Our Researchers
Susanne Dahlgren
Susanne Dahlgren started as the director of the Institute June 2023. She is an Adjunct Professor at the University of Helsinki and studied social anthropology in the University of Edinburgh, the London School of Economics (LSE) and Helsinki University. Her minors include art history, theoretical philosophy and live model drawing. Her studies focus on southern Yemen. Her PhD dissertation was published by Syracuse University Press (Syracuse, NY) in 2010 under the title Contesting Realities. The Public Sphere and Morality in Southern Yemen. That study focused on social dynamics in the city of Aden seen from the perspective of competing moral frameworks. The ethnographic study drew from discussions on moral propriety as present in Islamic and Western moral philosophy.
Her second research project took her to study the history of shari’a and fiqh and the court practice in Aden. Her next book project looks at court practice in Aden since the British colonial period until the current era from the angle of how shari’a has been interpreted and adjudicated with other legal systems throughout the modern era and how that has affected the lives of women and men and their children.
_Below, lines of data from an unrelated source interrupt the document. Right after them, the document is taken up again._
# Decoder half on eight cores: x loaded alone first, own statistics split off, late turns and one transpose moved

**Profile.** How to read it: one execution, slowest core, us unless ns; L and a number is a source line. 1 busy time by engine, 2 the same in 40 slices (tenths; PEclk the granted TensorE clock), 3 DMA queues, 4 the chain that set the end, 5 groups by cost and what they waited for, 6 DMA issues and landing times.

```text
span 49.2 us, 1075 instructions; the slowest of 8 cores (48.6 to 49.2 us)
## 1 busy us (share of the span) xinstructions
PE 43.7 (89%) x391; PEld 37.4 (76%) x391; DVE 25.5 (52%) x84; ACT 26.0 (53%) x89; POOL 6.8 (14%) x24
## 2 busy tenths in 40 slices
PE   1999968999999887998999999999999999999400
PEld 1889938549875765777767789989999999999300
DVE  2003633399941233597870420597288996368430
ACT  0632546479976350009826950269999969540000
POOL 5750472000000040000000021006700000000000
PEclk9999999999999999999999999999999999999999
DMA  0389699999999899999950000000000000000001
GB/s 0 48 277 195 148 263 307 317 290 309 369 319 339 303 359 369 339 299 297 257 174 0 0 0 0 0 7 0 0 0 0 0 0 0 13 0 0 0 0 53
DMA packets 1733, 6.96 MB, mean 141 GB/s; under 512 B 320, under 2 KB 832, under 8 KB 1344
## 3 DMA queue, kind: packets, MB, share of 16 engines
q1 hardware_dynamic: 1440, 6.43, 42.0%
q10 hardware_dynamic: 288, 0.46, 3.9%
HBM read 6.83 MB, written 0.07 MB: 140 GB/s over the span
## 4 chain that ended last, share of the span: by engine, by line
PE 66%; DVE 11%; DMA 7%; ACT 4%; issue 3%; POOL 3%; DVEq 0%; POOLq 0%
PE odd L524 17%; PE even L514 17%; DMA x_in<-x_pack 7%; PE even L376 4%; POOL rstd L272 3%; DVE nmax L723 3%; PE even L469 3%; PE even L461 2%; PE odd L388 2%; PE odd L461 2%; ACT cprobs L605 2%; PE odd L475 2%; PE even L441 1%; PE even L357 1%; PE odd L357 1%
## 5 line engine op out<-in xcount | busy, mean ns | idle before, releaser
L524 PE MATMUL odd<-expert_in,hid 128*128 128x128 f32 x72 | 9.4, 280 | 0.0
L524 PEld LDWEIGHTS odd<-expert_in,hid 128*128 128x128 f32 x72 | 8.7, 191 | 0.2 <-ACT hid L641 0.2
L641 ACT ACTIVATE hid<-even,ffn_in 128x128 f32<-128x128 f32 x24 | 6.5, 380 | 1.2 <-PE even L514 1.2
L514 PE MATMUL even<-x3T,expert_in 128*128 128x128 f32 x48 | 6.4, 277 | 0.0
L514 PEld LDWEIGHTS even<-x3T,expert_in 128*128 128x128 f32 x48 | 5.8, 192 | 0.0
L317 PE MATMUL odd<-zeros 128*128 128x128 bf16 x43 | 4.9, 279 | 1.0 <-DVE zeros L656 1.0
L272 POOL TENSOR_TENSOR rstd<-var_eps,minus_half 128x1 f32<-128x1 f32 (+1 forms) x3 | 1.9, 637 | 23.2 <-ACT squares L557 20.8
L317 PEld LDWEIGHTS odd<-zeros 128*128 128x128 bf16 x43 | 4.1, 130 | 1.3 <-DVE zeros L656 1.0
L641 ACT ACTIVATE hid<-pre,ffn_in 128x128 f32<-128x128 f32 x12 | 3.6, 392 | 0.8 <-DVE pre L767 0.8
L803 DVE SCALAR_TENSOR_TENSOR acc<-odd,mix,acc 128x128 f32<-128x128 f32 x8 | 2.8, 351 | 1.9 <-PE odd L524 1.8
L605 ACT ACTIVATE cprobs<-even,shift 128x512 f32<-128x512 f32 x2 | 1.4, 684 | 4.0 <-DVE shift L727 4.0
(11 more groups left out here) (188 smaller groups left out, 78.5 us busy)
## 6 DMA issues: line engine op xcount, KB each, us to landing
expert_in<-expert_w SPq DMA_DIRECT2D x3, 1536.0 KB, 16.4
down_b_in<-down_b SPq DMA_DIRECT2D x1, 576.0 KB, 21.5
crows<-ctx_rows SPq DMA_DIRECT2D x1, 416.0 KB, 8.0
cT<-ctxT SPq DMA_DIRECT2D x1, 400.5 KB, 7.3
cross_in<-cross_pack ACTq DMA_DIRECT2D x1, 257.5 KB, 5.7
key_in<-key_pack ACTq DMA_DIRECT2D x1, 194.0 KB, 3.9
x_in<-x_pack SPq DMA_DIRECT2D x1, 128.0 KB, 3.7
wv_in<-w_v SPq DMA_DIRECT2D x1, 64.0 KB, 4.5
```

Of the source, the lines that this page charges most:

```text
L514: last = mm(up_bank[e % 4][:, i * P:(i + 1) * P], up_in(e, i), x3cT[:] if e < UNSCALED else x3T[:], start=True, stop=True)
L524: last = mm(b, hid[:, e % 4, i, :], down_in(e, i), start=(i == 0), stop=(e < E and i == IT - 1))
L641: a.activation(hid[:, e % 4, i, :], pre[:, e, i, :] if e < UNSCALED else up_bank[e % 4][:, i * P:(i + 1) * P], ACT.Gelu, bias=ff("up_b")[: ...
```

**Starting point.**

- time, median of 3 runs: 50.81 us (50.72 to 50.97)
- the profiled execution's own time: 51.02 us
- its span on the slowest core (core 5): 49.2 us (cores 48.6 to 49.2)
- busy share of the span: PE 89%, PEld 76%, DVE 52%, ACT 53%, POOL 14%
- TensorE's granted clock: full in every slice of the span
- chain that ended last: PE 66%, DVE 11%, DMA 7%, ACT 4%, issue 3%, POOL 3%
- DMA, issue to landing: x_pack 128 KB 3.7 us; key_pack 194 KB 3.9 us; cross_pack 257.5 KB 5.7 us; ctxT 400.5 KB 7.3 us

More recently, Susanne’s work focuses on state building and everyday state in Yemen during the modern era. By looking at both administration and governmentally as state acts towards the society she aims to show how modernity affects different social groups in varied ways which make “development” a highly contested issue, as present in the frontlines of the current war. Her work on making sense of the complexities of the Yemeni war has gained praise internationally.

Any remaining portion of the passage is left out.